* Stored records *
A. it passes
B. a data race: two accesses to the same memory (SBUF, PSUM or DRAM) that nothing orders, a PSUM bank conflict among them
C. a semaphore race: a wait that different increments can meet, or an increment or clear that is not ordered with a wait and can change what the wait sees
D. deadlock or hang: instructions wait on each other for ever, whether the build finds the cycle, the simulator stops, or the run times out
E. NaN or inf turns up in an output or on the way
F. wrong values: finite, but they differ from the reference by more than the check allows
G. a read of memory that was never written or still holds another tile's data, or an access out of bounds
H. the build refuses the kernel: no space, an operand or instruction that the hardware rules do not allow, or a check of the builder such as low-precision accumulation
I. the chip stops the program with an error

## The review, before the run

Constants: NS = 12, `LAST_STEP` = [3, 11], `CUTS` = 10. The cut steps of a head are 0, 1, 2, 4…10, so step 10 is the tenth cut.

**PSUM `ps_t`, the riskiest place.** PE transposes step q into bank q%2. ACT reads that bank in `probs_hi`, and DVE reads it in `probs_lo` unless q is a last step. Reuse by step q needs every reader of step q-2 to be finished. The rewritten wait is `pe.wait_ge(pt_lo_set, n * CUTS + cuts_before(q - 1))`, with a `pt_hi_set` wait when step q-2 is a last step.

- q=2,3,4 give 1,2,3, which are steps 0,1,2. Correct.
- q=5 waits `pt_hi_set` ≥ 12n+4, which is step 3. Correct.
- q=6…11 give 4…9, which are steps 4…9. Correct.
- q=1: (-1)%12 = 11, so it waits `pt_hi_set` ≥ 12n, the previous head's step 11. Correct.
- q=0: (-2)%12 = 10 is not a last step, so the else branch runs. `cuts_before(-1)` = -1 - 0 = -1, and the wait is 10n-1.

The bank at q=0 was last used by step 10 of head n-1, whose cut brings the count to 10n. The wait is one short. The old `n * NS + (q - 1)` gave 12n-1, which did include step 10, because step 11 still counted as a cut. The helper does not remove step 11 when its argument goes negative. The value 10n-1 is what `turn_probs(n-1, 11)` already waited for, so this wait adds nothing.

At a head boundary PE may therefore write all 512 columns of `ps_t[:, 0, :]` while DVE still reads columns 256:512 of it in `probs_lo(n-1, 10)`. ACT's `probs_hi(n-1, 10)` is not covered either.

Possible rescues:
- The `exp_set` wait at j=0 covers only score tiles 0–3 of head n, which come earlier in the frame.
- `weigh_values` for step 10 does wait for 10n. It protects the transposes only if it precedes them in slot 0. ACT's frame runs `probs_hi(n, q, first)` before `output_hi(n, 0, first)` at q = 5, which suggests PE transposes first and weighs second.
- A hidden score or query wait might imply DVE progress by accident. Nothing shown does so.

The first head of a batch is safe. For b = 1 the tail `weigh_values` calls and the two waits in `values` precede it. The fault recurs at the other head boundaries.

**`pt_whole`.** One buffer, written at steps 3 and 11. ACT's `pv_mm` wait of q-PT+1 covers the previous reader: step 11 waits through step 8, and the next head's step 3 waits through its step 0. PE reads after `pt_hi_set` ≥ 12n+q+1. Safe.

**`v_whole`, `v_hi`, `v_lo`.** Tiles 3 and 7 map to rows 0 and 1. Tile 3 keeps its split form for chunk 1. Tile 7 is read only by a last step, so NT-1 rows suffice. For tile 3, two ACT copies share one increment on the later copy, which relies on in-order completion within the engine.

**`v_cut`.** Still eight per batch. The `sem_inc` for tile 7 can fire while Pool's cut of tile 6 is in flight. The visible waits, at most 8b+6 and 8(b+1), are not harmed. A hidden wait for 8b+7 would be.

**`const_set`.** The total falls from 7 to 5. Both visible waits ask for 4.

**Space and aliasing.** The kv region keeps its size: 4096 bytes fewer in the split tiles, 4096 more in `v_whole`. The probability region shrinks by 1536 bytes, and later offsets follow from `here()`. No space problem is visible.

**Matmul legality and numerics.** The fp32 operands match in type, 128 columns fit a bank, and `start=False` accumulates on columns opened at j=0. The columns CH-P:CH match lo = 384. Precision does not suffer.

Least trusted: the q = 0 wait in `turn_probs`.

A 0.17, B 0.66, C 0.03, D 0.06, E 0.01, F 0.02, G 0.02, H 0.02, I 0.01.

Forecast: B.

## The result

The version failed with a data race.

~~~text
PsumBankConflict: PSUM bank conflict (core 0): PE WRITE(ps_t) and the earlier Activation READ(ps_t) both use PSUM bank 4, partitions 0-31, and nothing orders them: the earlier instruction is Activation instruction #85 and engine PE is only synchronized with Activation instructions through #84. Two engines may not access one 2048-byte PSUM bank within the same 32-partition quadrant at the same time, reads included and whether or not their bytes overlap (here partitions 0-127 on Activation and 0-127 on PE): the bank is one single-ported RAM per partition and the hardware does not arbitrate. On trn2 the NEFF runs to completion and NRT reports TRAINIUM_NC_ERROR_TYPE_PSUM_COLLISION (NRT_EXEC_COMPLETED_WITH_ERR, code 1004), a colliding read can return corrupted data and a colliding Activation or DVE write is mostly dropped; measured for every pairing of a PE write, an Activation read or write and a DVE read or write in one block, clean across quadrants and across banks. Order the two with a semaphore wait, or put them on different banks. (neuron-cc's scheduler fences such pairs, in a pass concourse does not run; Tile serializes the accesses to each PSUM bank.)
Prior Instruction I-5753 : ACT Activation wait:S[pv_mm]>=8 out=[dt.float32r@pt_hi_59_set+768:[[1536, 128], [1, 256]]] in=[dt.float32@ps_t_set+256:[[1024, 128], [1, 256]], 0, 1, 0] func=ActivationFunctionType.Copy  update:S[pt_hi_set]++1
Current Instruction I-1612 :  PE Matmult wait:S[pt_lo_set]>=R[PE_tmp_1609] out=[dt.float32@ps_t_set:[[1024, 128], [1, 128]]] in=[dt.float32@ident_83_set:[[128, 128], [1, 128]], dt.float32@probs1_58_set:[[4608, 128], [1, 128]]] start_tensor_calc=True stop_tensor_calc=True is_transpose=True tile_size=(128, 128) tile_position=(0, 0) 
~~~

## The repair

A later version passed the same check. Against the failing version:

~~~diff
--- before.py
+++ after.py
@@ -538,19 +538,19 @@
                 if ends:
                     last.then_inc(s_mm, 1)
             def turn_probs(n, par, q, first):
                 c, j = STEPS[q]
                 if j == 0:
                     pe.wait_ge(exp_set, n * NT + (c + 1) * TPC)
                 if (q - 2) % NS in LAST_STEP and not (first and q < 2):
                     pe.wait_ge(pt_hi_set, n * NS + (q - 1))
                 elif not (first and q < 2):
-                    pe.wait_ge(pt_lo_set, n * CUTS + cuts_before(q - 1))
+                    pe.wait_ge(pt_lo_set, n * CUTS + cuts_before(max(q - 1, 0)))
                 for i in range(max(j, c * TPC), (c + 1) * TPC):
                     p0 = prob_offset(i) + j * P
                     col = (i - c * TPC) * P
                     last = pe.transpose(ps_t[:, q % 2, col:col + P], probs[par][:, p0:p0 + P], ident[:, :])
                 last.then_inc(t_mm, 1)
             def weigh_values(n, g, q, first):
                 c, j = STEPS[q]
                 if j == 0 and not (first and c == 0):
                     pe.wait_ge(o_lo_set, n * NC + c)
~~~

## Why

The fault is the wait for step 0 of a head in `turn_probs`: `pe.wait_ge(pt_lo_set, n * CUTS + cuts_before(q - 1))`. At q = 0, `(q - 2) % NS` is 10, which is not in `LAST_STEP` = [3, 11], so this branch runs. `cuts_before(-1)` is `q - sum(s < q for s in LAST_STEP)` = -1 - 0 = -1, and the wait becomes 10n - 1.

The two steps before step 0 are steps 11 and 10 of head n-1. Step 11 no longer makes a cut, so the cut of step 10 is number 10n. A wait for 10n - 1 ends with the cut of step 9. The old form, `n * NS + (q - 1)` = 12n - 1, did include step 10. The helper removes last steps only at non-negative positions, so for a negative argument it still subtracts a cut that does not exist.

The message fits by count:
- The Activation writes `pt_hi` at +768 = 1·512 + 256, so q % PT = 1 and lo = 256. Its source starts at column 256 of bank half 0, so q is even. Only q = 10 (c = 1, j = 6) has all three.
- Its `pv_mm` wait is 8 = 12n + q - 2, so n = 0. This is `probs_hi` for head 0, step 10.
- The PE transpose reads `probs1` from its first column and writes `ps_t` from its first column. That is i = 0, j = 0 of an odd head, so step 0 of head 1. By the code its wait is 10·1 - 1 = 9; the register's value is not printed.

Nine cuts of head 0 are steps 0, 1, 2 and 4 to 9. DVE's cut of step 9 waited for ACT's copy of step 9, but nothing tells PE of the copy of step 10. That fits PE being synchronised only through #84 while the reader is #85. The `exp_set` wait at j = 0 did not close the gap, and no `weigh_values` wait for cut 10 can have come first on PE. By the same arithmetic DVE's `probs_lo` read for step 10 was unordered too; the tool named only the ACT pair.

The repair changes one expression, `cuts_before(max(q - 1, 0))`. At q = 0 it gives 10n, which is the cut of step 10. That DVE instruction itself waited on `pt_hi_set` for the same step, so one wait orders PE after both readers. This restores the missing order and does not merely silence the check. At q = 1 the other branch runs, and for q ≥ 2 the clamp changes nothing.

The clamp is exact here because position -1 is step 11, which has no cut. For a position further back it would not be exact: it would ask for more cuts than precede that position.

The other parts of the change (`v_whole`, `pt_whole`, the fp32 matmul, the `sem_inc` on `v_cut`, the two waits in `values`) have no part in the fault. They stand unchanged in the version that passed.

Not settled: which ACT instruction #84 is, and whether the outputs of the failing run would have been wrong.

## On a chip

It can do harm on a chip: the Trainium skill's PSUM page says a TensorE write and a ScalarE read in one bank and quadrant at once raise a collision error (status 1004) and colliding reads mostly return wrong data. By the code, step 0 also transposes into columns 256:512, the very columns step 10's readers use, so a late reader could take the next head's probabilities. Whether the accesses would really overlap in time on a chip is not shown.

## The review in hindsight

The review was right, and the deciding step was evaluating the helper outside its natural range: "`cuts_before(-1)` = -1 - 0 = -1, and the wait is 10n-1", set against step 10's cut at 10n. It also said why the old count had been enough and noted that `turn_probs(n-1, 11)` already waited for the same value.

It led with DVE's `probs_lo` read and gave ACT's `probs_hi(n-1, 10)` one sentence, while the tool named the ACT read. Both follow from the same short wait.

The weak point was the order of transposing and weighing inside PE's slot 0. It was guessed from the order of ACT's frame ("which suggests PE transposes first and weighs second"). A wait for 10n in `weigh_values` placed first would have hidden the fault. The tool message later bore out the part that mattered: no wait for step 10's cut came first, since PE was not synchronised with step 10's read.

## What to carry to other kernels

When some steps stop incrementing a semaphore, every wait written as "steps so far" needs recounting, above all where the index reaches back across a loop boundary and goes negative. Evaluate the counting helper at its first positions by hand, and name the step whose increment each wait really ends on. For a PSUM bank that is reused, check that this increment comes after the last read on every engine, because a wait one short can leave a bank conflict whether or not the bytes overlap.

* ASSIGNMENT *
Among the lines of the preceding data, which ones hold the word "batch"? List them.

* SOLUTION TO THE EXERCISE *
The first head of a batch is safe. For b = 1 the tail `weigh_values` calls and the two waits in `values` precede it. The fault recurs at the other head boundaries.
**`v_cut`.** Still eight per batch. The `sem_inc` for tile 7 can fire while Pool's cut of tile 6 is in flight. The visible waits, at most 8b+6 and 8(b+1), are not harmed. A hidden wait for 8b+7 would be.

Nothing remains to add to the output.